Yesterday’s New York Times has a front-page story reporting that the “more conservative justices are much more likely than were their predecessors to hire clerks who worked for judges appointed by Republicans” and that the “more liberal justices are more likely than in the past to hire from judges appointed by Democrats.” The article identifies this trend as a “form of political polarization” that “amplifies the ideological rifts on a polarized court.” Evidently it is something that the concerned reader is expected to decry.
A few observations:
1. Orin Kerr persuasively argues that ideological hiring by the justices is a solution to a problem:
Supreme Court Justices solve the principal/agent problem [that is, the problem of ensuring that agents act in the way the principals wish] by tending to hire law clerks who generally agree with their bosses’ views of the law. That agreement gives the Justices more confidence that their law clerks will be faithful agents without the Justices having to engage in costly monitoring of law clerk performance.
He also disputes the article’s suggestion that the practice of ideological hiring is more common among conservative justices:
Because the pool of potential circuit clerks is more liberal than the pool of existing circuit court judges, ideological mixes between clerk and judges tend to be one-way. Specifically, it is common for many GOP-nominated circuit court judges to hire liberal clerks. After all, most of the applicants out there are liberal. Even if you slightly prefer conservative candidates, you’re likely to end up with lots of liberal clerks given the pool. In contrast, it is rare for a Democratically-nominated circuit court judge to hire a conservative clerk. (Not unheard of, but rare.) If you’re a Democratically-appointed circuit judge, and you slightly prefer liberal clerk candidates, you’ll find you have tons of qualified liberal applicants to choose from.
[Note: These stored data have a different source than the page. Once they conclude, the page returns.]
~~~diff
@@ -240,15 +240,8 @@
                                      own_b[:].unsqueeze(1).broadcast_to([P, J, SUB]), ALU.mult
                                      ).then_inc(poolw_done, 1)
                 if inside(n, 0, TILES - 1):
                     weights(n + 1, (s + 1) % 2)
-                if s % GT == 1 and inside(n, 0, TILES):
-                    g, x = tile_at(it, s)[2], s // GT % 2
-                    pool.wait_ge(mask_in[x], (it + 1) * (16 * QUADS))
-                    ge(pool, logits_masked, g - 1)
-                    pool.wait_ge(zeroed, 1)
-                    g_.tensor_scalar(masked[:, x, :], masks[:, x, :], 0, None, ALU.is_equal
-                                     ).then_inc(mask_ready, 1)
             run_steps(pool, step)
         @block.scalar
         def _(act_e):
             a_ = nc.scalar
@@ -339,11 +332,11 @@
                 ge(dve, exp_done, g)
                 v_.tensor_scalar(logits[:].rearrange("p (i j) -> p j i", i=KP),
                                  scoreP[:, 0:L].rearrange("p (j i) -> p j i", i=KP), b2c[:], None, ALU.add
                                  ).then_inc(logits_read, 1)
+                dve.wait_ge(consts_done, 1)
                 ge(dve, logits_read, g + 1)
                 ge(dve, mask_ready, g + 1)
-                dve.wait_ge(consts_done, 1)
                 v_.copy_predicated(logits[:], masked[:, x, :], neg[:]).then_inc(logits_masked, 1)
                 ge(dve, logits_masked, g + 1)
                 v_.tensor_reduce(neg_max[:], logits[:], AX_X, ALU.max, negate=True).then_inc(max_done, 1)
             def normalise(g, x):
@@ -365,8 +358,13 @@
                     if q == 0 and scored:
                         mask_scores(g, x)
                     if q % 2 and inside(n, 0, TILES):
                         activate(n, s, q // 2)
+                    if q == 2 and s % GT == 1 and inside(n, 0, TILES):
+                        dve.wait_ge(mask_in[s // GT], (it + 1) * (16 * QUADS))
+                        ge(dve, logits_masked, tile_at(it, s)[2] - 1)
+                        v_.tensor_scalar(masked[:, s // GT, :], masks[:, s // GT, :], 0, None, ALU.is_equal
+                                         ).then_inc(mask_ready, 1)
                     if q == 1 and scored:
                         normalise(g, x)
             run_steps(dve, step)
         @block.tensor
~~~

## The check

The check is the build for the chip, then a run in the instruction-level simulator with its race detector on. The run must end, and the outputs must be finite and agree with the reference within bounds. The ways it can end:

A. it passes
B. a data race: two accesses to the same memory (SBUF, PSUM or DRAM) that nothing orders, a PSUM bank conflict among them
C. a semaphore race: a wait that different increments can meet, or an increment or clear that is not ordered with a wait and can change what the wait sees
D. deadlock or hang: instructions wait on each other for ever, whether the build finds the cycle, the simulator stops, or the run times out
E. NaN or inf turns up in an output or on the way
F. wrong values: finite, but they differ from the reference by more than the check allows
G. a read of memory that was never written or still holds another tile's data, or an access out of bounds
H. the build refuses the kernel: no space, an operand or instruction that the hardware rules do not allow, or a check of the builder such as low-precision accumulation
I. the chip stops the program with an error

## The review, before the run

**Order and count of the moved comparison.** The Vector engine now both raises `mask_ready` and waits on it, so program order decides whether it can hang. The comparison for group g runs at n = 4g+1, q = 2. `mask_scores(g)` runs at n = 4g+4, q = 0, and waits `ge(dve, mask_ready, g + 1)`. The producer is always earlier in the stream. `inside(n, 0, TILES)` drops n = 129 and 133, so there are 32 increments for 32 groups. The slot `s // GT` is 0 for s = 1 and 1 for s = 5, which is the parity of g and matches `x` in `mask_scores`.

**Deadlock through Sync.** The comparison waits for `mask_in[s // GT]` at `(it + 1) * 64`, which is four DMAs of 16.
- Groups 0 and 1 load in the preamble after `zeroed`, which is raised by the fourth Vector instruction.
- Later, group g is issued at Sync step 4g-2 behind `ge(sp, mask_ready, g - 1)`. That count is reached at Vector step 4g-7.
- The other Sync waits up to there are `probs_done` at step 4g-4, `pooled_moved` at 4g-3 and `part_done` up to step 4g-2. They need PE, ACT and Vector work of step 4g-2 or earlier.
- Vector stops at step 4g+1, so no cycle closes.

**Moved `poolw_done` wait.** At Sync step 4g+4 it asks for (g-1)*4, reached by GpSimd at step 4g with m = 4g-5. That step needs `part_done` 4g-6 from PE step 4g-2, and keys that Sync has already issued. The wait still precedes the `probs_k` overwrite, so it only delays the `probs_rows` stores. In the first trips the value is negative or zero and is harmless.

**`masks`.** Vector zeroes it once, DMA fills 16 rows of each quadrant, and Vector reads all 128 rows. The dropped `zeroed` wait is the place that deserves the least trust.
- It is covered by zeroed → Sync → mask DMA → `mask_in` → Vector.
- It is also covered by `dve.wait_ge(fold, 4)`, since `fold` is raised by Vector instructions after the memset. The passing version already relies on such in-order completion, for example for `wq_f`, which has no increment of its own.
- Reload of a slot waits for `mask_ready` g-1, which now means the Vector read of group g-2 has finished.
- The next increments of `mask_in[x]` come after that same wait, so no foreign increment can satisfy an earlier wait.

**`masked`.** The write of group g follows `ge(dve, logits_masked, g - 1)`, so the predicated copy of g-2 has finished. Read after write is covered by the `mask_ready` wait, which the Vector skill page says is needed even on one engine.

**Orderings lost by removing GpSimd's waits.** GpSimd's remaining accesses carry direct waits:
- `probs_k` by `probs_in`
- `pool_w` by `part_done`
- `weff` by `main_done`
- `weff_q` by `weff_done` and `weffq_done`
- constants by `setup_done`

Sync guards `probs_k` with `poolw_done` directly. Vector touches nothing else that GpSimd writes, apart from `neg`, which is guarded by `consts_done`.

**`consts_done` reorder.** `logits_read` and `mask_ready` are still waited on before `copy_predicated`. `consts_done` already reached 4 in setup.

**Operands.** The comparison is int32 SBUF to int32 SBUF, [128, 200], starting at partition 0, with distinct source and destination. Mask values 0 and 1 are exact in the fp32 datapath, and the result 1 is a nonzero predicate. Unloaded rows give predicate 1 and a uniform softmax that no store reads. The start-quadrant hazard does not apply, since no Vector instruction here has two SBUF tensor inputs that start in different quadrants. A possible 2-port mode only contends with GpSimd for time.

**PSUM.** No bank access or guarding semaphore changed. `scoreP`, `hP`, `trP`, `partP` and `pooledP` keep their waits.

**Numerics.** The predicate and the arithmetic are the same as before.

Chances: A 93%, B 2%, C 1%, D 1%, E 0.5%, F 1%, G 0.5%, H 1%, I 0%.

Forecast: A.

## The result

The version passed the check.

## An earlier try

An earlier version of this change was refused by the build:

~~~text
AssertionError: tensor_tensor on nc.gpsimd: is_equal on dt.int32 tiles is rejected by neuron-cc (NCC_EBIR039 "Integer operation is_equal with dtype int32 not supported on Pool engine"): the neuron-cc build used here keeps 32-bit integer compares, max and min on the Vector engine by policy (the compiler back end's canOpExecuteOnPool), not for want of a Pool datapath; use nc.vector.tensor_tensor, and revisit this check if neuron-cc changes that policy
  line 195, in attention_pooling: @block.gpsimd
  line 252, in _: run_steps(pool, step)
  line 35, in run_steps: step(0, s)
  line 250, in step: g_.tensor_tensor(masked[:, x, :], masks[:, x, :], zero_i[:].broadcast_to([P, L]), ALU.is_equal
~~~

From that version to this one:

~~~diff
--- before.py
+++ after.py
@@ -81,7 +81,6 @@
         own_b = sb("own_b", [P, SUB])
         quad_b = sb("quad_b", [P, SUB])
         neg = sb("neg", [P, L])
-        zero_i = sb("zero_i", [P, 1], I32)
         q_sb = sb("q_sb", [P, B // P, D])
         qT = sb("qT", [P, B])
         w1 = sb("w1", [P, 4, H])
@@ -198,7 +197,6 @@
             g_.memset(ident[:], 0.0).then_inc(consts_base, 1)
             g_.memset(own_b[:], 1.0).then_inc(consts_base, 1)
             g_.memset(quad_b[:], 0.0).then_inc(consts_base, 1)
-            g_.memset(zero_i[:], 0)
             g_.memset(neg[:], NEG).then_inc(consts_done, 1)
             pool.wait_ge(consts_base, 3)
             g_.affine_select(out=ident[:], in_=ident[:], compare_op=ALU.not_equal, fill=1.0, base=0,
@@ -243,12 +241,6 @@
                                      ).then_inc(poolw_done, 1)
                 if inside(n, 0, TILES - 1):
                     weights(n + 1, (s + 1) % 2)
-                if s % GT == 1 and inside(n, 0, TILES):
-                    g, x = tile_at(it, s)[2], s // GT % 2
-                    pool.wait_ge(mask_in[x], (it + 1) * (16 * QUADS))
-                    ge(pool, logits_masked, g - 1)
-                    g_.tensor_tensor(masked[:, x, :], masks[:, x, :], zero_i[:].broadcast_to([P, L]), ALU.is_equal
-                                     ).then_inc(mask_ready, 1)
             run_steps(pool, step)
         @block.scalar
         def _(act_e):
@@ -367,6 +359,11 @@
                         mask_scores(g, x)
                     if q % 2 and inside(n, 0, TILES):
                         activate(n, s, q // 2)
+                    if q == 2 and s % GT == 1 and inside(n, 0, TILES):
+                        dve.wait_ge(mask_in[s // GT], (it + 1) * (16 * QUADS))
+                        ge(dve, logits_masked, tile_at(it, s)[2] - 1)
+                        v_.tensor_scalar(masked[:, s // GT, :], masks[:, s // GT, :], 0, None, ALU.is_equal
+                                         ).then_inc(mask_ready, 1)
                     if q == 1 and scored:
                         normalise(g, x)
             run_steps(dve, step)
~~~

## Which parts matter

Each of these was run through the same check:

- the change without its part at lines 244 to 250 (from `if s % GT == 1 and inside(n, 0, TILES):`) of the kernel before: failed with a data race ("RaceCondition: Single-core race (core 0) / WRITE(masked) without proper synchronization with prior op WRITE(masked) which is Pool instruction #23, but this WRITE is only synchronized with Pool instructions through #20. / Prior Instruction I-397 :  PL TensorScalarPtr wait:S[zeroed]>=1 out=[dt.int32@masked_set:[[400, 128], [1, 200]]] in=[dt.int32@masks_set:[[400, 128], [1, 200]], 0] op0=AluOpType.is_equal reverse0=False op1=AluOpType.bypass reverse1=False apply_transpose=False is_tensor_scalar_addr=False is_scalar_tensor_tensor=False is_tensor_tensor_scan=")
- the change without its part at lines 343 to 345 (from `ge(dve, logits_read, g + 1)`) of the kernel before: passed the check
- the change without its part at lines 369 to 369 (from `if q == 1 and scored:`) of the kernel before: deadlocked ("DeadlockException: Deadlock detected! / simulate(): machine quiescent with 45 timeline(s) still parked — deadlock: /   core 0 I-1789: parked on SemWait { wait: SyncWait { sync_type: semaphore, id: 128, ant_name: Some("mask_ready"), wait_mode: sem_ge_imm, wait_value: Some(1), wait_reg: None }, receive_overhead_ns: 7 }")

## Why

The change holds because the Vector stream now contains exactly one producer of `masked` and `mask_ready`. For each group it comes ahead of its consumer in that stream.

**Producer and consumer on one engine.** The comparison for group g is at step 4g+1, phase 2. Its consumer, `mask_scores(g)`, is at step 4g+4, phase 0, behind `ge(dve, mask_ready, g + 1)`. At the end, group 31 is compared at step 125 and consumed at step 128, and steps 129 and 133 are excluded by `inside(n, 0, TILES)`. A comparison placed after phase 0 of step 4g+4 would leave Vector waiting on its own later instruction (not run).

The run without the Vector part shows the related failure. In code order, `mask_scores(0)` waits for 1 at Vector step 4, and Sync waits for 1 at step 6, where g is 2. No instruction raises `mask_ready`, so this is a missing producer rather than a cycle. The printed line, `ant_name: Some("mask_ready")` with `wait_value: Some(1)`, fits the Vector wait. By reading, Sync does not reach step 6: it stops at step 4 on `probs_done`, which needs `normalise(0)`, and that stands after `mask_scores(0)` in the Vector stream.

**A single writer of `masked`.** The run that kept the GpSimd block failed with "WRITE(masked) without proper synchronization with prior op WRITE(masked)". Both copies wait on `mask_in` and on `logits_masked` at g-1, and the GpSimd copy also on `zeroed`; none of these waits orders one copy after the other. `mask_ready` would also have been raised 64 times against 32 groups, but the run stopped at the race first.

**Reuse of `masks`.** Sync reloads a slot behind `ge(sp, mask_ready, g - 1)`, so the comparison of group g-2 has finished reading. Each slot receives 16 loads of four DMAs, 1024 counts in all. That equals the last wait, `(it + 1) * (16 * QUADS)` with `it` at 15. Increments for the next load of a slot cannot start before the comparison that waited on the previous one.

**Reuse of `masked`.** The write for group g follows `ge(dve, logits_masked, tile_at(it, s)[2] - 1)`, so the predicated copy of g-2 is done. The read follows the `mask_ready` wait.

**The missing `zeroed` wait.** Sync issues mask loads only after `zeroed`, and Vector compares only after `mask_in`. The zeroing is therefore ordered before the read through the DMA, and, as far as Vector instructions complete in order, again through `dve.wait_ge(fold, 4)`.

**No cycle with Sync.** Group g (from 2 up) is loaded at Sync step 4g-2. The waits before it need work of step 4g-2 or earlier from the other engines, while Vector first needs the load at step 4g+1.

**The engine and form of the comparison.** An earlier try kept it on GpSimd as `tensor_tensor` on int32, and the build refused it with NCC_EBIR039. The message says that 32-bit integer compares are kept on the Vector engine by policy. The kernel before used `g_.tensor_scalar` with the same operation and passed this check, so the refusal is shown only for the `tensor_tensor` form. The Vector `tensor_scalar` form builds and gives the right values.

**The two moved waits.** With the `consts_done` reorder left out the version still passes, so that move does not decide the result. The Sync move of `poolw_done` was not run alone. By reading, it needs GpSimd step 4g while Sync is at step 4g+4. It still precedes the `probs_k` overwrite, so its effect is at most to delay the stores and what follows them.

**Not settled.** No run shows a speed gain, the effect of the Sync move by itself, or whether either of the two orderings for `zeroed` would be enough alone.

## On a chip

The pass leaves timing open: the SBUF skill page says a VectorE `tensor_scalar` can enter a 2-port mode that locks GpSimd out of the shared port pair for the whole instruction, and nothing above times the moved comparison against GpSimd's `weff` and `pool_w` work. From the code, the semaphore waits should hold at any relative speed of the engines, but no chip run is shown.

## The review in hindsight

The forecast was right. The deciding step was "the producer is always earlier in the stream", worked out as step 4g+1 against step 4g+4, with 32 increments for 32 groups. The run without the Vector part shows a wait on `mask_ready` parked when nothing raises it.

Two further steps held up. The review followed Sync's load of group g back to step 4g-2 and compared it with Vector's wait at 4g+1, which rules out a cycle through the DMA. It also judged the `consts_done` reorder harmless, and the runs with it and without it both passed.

This dynamic then leads to the chart we see in the Liptak article with conservative Justices hiring almost exclusively from GOP-nominated circuit court chambers while liberal Justices have a more mixed record. If you’re a conservative Justice, you’ll find ideological matches only in the ranks of alumni of GOP-appointed circuit court judges. On the other hand, if you’re a liberal Justice, you’ll find ideological matches among the alumni of both Democratically-appointed circuit court judges and some GOP-appointed circuit court judges.
2. The article asserts that “ideological orthodoxy can dampen the robust discussions in chambers that clarify issues and shape rulings.” If “ideological orthodoxy” refers to political ideology, then I don’t dispute that there is a downside to ideological uniformity in a chambers. That uniformity removes one (but only one) of the checks available to a justice to ensure that he or she is not simply indulging his political preferences. If “ideological orthodoxy” refers to judicial philosophy, then ideological uniformity may also have a downside for those justices who haven’t settled on their judicial philosophy. But I don’t see why a justice who has settled on his or her judicial philosophy would see any advantage in having a law clerk who rejected that approach. (Of course, I wish that those justices with settled unsound approaches had clerks who would persuade them to change.)
To make the point more concretely: The article states that Justice Scalia “used to seek out candidates from the opposite ideological camp.” My understanding is that Scalia sought (and perhaps still does seek) one or two textualists with liberal political sympathies. I don’t imagine that he ever sought “living constitutionalists” or that he ever thought they could be expected to make any meaningful contribution to his work.
3. The article contends that justices have little information about “applicants’ ideological leanings” and credits speculation by political scientists that the “identity of the [lower-court] judge with whom a clerk works has become more valuable as a source of information about the clerk’s proclivities.” This speculation strikes me as improbable. There are strong ideological markers on the resumes of many applicants, and (for the reasons that Kerr explains) it would be folly to assume that a clerk for a Republican-appointed judge is ideologically conservative. I think that it’s far more likely that justices rely on judges whose previous assessments of clerks—including of their abilities—have proven to be trustworthy.